À la suite de Voltaire, qui au XVIIIe siècle, avait affirmé : « Si Dieu n'existait pas, il faudrait l'inventer. » Bakounine retourne la citation et affirme pour sa part : « Si Dieu existait, il faudrait s'en débarrasser ».

Si la charge qu'il mène contre l'Église catholique romaine est centrale dans l'ouvrage, aucune religion n'échappe à sa critique et l'État est considéré comme l'agent, le collaborateur assidu, la main du religieux. En un mot, le concept de laïcité reste un vœux pieux. Bakounine préconise donc une rupture radicale de la société avec ces deux entités. Il faut renverser l'État pour que le peuple redevienne maître son existence et qu'il cesse, une fois pour toute, d'être le troupeau que les aristocraties de tout bord se plaisent à tondre depuis que le monde porte l'humanité. Un projet qui le conduit donc au-delà de la laïcité.

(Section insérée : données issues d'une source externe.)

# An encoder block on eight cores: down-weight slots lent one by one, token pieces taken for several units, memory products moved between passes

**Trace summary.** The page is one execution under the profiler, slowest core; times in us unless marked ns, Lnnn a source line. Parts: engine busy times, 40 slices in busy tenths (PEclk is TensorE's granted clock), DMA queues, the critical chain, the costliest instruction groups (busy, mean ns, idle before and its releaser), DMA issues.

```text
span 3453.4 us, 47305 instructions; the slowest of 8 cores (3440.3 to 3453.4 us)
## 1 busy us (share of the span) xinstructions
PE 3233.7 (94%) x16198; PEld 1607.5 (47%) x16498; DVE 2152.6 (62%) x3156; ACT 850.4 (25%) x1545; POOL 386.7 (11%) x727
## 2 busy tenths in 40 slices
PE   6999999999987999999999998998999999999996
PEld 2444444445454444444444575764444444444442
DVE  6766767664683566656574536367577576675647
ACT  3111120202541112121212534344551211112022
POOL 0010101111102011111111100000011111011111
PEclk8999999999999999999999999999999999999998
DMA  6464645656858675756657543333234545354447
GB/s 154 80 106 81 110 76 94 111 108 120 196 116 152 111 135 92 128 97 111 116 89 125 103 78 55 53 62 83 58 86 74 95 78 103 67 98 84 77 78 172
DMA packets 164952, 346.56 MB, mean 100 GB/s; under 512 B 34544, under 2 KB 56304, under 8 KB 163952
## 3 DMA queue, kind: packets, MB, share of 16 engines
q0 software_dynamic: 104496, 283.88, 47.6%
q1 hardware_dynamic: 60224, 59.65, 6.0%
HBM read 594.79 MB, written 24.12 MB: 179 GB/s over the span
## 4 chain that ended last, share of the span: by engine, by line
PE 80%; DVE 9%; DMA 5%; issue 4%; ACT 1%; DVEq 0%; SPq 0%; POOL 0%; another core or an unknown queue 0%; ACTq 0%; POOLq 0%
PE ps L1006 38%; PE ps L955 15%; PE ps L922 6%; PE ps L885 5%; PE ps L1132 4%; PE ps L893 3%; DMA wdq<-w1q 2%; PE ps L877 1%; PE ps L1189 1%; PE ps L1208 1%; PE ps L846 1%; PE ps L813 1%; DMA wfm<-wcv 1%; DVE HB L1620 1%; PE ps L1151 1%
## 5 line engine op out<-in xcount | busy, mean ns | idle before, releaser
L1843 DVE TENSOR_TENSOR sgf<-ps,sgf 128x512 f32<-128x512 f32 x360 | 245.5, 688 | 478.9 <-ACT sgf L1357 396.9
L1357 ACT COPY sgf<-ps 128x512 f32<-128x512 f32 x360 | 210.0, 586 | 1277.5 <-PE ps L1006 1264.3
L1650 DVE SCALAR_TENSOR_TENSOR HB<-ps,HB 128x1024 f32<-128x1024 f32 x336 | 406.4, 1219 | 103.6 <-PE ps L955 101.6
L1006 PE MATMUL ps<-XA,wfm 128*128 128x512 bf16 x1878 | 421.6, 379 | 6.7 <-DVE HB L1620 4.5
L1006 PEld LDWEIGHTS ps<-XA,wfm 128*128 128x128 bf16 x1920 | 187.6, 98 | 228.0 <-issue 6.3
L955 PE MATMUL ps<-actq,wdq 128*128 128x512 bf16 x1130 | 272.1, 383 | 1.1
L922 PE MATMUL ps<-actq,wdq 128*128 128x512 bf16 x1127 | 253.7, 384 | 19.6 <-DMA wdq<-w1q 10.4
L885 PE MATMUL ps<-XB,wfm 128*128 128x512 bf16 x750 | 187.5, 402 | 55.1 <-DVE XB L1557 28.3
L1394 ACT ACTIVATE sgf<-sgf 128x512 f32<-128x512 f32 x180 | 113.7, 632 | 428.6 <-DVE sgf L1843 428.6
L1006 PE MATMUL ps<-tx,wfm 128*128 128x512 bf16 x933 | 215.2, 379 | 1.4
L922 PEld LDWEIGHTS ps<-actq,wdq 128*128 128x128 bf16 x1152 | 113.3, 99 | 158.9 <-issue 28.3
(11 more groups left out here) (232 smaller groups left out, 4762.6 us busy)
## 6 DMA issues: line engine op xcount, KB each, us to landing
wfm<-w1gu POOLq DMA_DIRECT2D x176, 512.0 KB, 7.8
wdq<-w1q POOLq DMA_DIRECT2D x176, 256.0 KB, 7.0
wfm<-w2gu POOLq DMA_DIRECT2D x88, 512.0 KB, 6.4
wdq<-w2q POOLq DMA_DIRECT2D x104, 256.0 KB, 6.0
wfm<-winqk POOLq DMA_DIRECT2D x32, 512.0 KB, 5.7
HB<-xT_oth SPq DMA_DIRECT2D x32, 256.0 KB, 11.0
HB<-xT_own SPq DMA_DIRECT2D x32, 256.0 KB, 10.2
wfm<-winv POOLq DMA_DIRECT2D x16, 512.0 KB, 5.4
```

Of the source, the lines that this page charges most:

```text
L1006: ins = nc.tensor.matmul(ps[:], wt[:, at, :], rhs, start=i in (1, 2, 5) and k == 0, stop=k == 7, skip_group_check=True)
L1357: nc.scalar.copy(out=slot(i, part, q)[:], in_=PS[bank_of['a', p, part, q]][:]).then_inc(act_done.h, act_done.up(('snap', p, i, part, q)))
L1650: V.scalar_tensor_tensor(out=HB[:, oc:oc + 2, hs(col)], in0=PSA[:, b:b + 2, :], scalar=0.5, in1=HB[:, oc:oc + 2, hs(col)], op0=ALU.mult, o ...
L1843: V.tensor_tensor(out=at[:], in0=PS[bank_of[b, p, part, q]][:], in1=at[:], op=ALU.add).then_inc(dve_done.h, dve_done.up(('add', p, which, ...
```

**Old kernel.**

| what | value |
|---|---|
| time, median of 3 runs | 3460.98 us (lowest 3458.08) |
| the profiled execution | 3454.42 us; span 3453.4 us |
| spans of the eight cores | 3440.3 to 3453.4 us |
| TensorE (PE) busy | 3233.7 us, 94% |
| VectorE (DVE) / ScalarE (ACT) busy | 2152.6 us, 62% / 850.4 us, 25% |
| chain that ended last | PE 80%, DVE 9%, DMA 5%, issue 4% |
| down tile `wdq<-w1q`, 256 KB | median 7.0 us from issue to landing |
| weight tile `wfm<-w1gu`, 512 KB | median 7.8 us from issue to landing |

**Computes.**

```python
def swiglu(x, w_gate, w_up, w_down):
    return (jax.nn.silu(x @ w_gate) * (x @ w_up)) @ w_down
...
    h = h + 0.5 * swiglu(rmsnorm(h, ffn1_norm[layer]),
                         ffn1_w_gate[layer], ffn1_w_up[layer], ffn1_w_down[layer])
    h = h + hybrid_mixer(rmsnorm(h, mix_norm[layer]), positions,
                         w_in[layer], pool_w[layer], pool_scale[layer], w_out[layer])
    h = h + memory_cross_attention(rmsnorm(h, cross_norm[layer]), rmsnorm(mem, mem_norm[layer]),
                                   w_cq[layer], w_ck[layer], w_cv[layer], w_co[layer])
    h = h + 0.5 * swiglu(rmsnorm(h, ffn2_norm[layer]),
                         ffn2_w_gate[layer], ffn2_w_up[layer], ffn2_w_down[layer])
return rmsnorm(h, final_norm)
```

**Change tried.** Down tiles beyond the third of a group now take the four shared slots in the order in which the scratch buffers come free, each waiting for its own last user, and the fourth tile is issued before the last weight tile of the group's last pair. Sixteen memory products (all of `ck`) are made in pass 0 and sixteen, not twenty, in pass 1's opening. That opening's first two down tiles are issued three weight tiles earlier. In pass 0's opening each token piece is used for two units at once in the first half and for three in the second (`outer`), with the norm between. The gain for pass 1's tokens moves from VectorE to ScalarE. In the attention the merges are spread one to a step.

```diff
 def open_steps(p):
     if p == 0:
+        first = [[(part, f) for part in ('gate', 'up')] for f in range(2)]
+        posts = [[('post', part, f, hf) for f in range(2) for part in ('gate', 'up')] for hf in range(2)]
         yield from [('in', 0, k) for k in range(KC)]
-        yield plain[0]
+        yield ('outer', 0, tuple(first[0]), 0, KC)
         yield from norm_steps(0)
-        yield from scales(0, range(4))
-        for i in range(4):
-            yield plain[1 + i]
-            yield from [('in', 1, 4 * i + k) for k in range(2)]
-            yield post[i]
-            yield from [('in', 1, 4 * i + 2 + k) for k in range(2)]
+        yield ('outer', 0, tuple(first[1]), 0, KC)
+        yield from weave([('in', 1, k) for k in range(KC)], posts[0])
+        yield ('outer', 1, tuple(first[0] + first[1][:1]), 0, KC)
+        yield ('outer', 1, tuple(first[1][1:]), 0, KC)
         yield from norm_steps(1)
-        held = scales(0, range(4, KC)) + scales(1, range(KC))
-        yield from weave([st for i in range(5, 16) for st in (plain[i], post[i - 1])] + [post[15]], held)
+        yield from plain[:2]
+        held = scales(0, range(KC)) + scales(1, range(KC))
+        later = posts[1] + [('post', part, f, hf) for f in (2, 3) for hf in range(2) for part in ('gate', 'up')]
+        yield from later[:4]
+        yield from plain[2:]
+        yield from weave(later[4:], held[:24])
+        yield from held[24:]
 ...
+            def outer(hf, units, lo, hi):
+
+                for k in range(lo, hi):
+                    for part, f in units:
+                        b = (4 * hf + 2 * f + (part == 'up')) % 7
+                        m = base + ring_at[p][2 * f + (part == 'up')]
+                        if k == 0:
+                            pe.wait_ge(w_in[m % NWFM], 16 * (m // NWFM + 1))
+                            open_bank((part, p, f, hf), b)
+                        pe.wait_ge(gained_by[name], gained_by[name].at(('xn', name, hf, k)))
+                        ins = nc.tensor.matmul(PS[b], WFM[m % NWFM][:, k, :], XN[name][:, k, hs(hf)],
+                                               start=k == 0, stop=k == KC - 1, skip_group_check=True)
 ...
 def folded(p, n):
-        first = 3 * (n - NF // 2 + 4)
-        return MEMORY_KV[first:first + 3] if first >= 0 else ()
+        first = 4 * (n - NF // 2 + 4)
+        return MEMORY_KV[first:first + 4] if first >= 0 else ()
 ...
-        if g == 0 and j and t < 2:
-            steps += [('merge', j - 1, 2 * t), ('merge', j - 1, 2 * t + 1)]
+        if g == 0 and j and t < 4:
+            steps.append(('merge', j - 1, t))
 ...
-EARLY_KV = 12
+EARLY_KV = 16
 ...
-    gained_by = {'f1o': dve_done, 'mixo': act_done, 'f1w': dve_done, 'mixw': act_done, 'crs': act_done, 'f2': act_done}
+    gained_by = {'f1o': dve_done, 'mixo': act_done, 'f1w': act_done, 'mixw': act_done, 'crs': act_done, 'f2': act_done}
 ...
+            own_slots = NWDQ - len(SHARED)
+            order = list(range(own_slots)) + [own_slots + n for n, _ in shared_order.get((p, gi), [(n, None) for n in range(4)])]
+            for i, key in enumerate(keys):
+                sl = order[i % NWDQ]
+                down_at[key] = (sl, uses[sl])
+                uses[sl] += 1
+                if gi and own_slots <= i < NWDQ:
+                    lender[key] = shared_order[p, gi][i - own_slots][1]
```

Cet ouvrage polémique s'appuie avant tout sur une critique des idéalismes qui selon lui mènent nécessairement à un matérialisme brutal, il prône au contraire un matérialisme qui doit aboutir à un idéalisme raisonné. Il fait reposer ses arguments sur une analyse précise des faits historiques et notamment de la politique française de la révolution jusqu'aux années 1830. Et sur l'évolution qui permit le passage de l'Ancien au Nouveau Testament, d'un Dieu national à la naissance d'un Dieu universel, condamnant au passage des personnages tels que Rousseau ou Robespierre.

Sa volonté d'aboutir à une sortie de l'État, conçu comme moyen d'organisation social, fait de lui l'un des pères fondateurs de l'anarchisme.